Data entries
- - -

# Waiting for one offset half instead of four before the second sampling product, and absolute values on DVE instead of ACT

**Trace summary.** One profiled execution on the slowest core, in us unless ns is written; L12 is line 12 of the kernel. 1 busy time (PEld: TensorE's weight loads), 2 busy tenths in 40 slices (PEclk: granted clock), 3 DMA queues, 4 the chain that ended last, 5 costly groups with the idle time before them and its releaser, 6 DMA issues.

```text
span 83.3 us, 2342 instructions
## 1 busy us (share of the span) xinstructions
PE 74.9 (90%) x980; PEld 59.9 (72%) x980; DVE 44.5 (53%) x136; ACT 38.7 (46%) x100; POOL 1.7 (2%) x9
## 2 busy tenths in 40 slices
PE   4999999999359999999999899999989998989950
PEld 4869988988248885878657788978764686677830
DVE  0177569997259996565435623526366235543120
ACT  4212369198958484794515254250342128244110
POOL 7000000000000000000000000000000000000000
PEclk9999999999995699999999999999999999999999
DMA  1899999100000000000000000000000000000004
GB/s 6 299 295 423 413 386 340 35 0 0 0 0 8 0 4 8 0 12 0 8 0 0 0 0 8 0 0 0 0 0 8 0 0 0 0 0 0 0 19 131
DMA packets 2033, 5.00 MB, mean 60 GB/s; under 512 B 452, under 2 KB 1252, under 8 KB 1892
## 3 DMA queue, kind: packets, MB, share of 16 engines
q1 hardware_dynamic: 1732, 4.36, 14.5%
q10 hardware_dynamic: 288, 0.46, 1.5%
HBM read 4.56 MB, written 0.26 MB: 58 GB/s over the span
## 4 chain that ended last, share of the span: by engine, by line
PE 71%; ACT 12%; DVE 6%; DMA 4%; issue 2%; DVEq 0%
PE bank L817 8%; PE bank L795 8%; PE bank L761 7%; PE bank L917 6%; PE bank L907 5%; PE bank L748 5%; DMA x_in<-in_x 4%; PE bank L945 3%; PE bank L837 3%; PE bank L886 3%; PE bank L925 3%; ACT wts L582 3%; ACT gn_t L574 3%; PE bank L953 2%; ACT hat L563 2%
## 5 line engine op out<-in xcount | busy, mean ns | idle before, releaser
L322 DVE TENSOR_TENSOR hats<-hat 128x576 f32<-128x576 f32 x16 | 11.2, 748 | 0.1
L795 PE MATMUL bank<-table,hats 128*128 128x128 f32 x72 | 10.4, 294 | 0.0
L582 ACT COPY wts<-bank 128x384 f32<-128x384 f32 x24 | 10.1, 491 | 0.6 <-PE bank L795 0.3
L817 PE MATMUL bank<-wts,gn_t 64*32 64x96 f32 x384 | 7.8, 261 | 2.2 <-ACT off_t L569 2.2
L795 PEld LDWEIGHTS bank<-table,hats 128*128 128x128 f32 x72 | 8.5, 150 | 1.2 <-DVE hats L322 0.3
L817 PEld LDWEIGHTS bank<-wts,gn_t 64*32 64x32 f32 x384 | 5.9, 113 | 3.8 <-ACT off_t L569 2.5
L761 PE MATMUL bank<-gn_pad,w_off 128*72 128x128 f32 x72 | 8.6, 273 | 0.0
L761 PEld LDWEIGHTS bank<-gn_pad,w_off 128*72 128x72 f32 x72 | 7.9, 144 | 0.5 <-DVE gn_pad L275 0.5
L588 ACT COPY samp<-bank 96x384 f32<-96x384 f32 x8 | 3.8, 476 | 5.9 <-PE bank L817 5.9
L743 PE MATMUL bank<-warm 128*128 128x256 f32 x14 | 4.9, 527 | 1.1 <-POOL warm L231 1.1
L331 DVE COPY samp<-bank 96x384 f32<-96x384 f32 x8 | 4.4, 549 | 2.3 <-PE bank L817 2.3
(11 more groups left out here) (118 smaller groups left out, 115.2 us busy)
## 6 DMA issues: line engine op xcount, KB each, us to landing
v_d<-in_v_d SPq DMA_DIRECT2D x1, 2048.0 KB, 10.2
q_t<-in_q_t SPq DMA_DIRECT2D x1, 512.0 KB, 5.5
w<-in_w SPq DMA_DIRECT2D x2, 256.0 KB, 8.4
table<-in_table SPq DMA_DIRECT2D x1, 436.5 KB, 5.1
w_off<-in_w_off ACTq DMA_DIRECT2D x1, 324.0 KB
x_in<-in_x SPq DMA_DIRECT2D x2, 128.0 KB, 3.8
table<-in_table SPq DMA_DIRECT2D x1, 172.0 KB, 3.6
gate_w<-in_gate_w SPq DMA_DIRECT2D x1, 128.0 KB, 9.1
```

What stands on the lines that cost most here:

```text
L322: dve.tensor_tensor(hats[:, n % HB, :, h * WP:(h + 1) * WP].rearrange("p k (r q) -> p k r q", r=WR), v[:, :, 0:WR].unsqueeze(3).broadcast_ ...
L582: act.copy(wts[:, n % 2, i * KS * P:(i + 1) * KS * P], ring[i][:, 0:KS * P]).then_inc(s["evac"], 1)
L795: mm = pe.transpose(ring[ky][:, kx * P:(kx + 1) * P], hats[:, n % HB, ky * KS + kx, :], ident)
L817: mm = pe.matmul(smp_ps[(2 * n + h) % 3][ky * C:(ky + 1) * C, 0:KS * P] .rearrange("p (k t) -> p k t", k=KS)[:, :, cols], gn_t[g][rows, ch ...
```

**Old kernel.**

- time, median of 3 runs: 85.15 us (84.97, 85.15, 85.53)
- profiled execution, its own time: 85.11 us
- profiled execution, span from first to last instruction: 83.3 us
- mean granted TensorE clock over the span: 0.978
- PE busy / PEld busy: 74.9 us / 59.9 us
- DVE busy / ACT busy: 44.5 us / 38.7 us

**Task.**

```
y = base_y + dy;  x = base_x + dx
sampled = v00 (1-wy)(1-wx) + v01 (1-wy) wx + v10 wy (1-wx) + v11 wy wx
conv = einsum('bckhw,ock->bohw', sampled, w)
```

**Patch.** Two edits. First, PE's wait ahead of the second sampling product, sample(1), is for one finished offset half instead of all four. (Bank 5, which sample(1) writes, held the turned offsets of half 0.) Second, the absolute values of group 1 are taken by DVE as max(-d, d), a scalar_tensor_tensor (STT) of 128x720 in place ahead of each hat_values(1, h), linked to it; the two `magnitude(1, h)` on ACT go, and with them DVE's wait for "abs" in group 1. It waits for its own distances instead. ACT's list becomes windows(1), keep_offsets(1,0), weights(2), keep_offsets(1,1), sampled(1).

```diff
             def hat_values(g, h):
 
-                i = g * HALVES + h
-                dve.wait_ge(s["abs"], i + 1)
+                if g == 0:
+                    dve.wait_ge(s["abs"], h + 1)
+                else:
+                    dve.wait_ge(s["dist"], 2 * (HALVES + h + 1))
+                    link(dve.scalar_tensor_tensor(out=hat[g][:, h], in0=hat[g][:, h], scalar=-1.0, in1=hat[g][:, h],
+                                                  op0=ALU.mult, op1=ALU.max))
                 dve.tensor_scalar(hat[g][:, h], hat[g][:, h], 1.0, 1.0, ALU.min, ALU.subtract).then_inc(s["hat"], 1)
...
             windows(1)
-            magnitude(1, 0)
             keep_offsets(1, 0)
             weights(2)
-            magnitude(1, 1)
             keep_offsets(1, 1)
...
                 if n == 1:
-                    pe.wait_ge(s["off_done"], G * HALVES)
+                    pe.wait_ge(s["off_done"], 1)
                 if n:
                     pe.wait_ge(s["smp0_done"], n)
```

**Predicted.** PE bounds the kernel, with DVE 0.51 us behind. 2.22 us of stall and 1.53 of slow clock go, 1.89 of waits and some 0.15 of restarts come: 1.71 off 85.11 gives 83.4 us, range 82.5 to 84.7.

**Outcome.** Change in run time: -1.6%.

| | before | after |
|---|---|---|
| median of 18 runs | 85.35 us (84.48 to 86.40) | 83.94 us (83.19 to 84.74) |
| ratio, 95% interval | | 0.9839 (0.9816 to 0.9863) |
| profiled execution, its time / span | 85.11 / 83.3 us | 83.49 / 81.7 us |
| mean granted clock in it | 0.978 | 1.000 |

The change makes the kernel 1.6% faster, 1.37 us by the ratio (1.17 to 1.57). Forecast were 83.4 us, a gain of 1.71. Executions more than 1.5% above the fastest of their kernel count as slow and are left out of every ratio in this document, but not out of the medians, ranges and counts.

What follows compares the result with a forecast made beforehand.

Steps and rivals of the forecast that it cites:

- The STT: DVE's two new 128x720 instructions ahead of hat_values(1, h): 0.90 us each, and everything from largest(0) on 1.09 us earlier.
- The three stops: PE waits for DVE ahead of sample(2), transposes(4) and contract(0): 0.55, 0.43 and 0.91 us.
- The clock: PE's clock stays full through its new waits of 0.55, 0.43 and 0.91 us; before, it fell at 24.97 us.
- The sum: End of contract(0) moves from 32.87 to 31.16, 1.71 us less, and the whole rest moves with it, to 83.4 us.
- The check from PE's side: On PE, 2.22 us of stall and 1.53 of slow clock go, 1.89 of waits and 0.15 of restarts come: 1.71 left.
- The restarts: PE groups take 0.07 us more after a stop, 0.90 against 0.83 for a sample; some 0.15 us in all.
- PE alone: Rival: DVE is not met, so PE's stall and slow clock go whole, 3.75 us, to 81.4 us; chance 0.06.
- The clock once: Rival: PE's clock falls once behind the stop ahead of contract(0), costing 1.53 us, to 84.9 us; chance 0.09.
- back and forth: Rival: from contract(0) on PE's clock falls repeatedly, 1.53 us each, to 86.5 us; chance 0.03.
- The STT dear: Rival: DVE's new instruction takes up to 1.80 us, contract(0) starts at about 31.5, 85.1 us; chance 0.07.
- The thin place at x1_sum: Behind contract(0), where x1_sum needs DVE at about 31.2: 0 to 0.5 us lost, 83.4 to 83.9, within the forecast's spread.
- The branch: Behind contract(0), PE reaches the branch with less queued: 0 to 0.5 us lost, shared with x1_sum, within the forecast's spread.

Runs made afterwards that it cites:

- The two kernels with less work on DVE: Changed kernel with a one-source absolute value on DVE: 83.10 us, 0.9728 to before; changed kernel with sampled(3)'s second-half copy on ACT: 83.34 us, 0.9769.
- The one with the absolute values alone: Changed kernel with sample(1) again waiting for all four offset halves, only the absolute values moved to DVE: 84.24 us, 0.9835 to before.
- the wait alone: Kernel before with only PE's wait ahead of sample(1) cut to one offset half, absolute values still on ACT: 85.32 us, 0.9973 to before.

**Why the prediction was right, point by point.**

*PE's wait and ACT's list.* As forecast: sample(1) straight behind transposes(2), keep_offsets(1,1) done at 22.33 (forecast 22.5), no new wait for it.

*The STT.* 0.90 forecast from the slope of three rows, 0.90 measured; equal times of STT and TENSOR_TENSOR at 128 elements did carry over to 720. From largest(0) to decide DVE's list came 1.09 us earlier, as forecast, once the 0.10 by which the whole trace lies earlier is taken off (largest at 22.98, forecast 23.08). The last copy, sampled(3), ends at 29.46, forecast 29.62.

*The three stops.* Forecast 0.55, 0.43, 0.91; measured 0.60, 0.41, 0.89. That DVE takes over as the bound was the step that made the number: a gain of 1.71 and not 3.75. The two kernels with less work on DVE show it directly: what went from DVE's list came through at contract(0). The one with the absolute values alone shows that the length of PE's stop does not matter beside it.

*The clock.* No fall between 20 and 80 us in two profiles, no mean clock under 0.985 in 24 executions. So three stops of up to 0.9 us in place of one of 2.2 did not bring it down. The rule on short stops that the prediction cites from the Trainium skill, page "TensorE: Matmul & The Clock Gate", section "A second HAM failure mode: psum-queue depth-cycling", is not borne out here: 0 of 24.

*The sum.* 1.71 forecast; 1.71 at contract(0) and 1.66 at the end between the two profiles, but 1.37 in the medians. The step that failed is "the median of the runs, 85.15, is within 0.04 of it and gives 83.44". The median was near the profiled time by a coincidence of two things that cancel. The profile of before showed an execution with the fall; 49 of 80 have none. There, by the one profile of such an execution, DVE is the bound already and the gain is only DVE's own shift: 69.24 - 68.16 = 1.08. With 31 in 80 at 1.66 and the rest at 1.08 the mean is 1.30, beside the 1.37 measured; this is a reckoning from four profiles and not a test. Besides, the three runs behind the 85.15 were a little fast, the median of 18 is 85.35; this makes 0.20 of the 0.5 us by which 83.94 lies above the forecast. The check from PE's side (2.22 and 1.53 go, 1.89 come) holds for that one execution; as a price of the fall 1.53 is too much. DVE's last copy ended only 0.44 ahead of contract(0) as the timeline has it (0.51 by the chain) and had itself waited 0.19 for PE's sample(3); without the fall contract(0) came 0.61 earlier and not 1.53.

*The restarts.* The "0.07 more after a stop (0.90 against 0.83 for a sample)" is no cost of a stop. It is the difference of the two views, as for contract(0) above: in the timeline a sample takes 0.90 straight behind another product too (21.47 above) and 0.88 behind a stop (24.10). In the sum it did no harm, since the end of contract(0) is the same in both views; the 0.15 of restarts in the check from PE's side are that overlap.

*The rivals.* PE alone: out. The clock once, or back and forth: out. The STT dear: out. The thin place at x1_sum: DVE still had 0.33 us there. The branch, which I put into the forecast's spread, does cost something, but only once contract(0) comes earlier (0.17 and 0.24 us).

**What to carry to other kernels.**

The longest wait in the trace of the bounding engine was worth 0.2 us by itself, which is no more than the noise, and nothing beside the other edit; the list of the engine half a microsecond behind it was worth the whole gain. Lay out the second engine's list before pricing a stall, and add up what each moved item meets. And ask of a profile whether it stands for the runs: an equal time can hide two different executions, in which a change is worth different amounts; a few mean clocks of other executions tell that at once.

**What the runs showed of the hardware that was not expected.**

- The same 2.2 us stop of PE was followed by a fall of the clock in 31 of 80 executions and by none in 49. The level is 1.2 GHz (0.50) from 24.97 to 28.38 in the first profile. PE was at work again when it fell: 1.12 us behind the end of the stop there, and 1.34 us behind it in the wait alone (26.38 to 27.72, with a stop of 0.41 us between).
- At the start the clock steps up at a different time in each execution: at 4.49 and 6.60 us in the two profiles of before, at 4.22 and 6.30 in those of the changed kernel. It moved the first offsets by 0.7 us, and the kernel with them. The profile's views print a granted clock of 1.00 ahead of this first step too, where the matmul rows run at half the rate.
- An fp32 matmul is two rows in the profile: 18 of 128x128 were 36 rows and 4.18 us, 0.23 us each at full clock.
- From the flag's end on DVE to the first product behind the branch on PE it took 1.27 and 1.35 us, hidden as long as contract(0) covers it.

- - -

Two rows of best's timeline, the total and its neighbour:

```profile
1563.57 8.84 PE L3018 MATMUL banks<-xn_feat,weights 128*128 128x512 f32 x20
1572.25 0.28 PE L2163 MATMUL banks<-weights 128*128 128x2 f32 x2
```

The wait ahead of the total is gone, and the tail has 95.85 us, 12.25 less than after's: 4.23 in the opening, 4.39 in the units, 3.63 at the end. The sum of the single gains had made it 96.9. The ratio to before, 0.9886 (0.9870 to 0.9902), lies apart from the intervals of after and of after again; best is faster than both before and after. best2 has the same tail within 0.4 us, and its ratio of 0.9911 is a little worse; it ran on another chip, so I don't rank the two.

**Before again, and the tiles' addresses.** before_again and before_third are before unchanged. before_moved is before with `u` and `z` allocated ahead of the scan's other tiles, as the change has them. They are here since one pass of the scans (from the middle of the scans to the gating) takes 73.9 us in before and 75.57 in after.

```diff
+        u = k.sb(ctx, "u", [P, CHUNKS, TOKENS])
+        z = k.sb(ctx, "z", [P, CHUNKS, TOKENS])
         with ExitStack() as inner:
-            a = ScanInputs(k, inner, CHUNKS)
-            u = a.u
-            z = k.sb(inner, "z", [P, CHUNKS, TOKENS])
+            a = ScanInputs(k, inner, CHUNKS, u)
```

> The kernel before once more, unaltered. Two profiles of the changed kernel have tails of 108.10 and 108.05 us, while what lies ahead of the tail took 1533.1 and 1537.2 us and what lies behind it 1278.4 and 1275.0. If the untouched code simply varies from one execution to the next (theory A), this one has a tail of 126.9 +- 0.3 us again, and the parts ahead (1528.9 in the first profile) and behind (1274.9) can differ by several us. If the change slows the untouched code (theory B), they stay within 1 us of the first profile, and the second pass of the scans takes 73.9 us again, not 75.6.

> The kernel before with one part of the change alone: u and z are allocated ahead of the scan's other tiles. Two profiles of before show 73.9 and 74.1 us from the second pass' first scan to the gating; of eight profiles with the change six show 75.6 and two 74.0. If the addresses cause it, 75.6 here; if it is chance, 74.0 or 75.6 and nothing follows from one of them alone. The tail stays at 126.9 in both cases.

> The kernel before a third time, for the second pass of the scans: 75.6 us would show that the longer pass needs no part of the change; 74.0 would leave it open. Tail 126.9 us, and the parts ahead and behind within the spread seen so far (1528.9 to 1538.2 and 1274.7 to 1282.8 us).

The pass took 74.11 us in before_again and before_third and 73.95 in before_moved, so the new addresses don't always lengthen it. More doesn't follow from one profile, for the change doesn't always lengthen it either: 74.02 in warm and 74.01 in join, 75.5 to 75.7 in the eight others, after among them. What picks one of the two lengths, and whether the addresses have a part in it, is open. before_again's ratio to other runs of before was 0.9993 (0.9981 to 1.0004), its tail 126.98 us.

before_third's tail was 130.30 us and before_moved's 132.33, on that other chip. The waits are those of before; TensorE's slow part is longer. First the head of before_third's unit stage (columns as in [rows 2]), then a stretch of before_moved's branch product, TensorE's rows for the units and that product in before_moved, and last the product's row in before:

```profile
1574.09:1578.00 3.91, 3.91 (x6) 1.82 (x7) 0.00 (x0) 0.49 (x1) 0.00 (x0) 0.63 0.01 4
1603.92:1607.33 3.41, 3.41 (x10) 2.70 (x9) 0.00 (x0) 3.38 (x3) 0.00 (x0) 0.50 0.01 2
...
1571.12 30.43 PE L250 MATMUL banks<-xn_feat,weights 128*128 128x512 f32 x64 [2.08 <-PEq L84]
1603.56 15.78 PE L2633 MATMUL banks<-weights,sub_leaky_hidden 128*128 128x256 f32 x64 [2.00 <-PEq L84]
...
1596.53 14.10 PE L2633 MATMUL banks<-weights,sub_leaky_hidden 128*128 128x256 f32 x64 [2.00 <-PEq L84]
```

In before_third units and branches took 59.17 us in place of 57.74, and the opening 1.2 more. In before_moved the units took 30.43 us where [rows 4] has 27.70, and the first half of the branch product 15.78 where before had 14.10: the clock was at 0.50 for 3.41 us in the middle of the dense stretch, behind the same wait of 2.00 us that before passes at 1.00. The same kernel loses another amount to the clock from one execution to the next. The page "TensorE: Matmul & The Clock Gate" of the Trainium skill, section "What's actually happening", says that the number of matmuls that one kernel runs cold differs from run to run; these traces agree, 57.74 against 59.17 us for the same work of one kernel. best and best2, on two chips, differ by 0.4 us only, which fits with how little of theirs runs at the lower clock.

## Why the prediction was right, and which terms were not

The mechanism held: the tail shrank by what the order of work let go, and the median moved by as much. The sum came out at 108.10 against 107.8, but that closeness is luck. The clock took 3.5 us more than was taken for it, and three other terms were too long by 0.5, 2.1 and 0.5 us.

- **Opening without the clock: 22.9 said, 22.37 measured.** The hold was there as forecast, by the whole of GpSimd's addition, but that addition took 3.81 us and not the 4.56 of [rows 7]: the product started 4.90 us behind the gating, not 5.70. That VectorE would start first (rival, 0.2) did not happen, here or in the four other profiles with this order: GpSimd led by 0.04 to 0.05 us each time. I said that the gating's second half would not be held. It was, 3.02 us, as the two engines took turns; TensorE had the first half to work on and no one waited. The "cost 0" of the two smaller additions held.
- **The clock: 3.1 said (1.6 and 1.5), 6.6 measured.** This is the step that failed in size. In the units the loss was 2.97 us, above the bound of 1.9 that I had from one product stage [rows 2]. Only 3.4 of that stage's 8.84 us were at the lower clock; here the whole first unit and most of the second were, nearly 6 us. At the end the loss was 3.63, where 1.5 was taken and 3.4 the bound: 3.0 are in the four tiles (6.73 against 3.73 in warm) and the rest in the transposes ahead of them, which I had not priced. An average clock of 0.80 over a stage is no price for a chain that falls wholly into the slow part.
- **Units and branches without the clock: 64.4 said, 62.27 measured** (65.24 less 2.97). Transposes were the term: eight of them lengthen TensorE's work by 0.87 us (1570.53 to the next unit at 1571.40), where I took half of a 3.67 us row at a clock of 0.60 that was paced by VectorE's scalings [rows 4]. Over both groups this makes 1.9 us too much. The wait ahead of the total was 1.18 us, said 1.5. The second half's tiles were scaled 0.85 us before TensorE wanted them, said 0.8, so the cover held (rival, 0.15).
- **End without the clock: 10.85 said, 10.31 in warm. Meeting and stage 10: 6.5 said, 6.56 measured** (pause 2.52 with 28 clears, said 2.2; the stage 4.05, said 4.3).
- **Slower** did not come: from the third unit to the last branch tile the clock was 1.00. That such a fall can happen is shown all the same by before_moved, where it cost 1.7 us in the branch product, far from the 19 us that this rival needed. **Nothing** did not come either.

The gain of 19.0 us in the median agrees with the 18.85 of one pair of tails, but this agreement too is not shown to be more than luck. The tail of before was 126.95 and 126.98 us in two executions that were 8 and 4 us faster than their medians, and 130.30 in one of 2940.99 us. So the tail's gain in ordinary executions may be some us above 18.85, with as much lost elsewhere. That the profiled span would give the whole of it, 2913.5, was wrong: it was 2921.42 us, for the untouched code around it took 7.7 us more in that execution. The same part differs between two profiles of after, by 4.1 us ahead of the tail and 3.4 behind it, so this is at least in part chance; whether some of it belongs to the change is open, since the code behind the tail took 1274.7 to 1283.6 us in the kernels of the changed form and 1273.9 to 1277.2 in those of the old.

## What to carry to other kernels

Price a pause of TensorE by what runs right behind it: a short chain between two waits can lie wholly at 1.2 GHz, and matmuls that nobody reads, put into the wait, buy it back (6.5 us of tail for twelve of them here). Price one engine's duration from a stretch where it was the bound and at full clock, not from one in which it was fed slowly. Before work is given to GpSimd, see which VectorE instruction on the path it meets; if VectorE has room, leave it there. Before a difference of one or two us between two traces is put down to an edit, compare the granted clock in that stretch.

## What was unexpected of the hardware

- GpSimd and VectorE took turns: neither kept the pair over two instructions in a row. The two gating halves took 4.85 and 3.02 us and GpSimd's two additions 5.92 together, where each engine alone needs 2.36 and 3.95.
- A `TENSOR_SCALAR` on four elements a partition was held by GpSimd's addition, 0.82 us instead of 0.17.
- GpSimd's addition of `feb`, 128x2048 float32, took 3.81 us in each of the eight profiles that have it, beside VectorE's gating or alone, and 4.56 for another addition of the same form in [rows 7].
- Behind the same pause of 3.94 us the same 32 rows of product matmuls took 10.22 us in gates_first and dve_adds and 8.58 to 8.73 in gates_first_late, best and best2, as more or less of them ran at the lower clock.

- - -

• _PROBLEM DESCRIPTION_:
Working from the records above, write out verbatim only the lines from the line containing "before | after |" through the line containing "83.49 / 81.7 us |".

• _ANSWER SPACE_:
| | before | after |
|---|---|---|
| median of 18 runs | 85.35 us (84.48 to 86.40) | 83.94 us (83.19 to 84.74) |
| ratio, 95% interval | | 0.9839 (0.9816 to 0.9863) |
| profiled execution, its time / span | 85.11 / 83.3 us | 83.49 / 81.7 us |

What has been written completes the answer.